_Data items_
● ● ● ● ● ● ●

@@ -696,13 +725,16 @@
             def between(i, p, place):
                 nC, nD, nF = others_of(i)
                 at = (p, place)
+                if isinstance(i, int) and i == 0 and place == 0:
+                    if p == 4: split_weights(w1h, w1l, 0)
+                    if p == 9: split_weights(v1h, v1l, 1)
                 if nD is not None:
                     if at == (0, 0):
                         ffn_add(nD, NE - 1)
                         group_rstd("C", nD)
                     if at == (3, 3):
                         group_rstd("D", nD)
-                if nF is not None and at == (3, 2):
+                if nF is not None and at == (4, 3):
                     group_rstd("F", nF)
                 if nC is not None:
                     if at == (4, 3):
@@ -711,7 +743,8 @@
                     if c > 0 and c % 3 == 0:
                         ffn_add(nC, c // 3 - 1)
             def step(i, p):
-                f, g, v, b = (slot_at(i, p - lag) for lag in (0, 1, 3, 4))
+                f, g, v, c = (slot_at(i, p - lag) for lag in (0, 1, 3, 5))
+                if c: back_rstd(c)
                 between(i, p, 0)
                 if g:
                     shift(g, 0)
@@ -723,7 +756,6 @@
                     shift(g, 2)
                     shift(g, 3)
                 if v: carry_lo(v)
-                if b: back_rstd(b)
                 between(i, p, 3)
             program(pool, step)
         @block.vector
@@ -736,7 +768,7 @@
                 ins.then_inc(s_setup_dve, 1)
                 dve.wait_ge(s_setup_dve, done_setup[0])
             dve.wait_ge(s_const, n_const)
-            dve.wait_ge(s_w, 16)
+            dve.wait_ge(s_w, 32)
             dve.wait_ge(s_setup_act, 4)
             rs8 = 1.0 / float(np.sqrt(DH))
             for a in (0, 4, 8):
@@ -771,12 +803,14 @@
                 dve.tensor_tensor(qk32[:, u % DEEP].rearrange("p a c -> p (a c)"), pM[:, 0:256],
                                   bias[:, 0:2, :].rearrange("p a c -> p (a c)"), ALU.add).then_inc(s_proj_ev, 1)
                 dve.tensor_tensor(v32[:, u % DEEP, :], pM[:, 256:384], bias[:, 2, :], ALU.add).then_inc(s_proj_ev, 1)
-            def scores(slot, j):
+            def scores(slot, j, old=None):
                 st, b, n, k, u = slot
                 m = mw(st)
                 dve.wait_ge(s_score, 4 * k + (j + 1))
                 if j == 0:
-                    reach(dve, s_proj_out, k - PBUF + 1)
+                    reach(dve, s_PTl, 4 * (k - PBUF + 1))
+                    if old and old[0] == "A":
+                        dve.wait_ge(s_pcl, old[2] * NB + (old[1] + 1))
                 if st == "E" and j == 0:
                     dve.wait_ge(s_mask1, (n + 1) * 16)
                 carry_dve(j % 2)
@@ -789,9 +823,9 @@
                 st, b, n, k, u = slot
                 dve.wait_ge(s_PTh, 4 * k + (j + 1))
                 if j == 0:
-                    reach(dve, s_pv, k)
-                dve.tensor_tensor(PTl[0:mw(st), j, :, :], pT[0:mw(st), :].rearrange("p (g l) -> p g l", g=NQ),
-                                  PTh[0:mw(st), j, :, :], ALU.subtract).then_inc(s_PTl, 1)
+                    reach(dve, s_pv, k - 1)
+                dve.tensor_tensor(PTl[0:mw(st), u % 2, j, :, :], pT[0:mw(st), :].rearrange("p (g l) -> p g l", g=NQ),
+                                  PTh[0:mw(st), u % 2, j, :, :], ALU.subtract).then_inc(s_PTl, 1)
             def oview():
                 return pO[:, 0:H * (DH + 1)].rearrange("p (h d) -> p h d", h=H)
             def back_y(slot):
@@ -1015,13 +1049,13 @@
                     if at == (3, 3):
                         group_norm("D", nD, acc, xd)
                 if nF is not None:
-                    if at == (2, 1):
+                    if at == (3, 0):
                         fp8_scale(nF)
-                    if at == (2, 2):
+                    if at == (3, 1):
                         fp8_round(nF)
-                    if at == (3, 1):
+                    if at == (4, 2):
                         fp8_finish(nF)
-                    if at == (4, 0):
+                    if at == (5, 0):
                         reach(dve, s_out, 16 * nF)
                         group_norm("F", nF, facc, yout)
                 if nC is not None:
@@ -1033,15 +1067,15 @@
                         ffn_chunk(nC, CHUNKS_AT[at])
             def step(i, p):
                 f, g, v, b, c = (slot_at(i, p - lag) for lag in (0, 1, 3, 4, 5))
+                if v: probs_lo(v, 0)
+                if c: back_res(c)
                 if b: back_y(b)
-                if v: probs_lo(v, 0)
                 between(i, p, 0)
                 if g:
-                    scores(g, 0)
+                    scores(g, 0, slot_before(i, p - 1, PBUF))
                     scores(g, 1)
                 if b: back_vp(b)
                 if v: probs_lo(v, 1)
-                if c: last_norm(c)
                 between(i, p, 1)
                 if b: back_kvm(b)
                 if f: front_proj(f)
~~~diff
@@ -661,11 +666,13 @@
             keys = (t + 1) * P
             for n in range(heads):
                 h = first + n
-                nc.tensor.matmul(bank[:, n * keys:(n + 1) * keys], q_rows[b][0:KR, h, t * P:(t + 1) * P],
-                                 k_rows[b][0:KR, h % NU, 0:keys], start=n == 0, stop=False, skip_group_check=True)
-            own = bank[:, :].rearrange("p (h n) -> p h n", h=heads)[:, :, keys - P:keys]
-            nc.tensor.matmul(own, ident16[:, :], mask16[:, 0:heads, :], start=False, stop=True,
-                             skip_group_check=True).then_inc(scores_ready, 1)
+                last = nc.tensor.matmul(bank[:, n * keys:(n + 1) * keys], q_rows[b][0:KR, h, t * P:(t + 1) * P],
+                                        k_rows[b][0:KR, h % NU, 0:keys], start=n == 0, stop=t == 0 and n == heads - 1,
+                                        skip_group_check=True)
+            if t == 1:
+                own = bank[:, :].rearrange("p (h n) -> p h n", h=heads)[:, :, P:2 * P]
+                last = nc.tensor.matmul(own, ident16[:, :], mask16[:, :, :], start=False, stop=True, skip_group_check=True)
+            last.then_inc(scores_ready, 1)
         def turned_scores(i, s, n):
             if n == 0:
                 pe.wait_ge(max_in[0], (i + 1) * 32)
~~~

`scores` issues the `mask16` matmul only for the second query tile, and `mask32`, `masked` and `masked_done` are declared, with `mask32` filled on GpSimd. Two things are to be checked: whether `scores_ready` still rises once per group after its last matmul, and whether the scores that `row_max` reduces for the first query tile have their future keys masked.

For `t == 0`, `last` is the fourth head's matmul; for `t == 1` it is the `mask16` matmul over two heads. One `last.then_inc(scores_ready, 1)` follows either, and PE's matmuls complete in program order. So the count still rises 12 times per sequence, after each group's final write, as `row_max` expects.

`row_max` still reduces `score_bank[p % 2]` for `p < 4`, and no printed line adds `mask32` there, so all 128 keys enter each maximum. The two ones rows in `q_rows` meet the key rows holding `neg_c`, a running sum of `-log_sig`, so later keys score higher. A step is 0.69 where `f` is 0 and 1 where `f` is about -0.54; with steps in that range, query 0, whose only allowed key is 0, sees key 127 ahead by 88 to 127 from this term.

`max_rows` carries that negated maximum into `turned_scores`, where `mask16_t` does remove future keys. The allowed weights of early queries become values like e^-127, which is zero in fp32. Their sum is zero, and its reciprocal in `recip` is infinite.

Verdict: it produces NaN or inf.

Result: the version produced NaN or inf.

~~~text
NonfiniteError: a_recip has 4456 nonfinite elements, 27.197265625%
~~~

● ● ● ● ● ● ●

_Work item_
Find the word "future" in the records and pull out each line that has it.

_Response to the exercise_
`scores` issues the `mask16` matmul only for the second query tile, and `mask32`, `masked` and `masked_done` are declared, with `mask32` filled on GpSimd. Two things are to be checked: whether `scores_ready` still rises once per group after its last matmul, and whether the scores that `row_max` reduces for the first query tile have their future keys masked.
`max_rows` carries that negated maximum into `turned_scores`, where `mask16_t` does remove future keys. The allowed weights of early queries become values like e^-127, which is zero in fp32. Their sum is zero, and its reciprocal in `recip` is infinite.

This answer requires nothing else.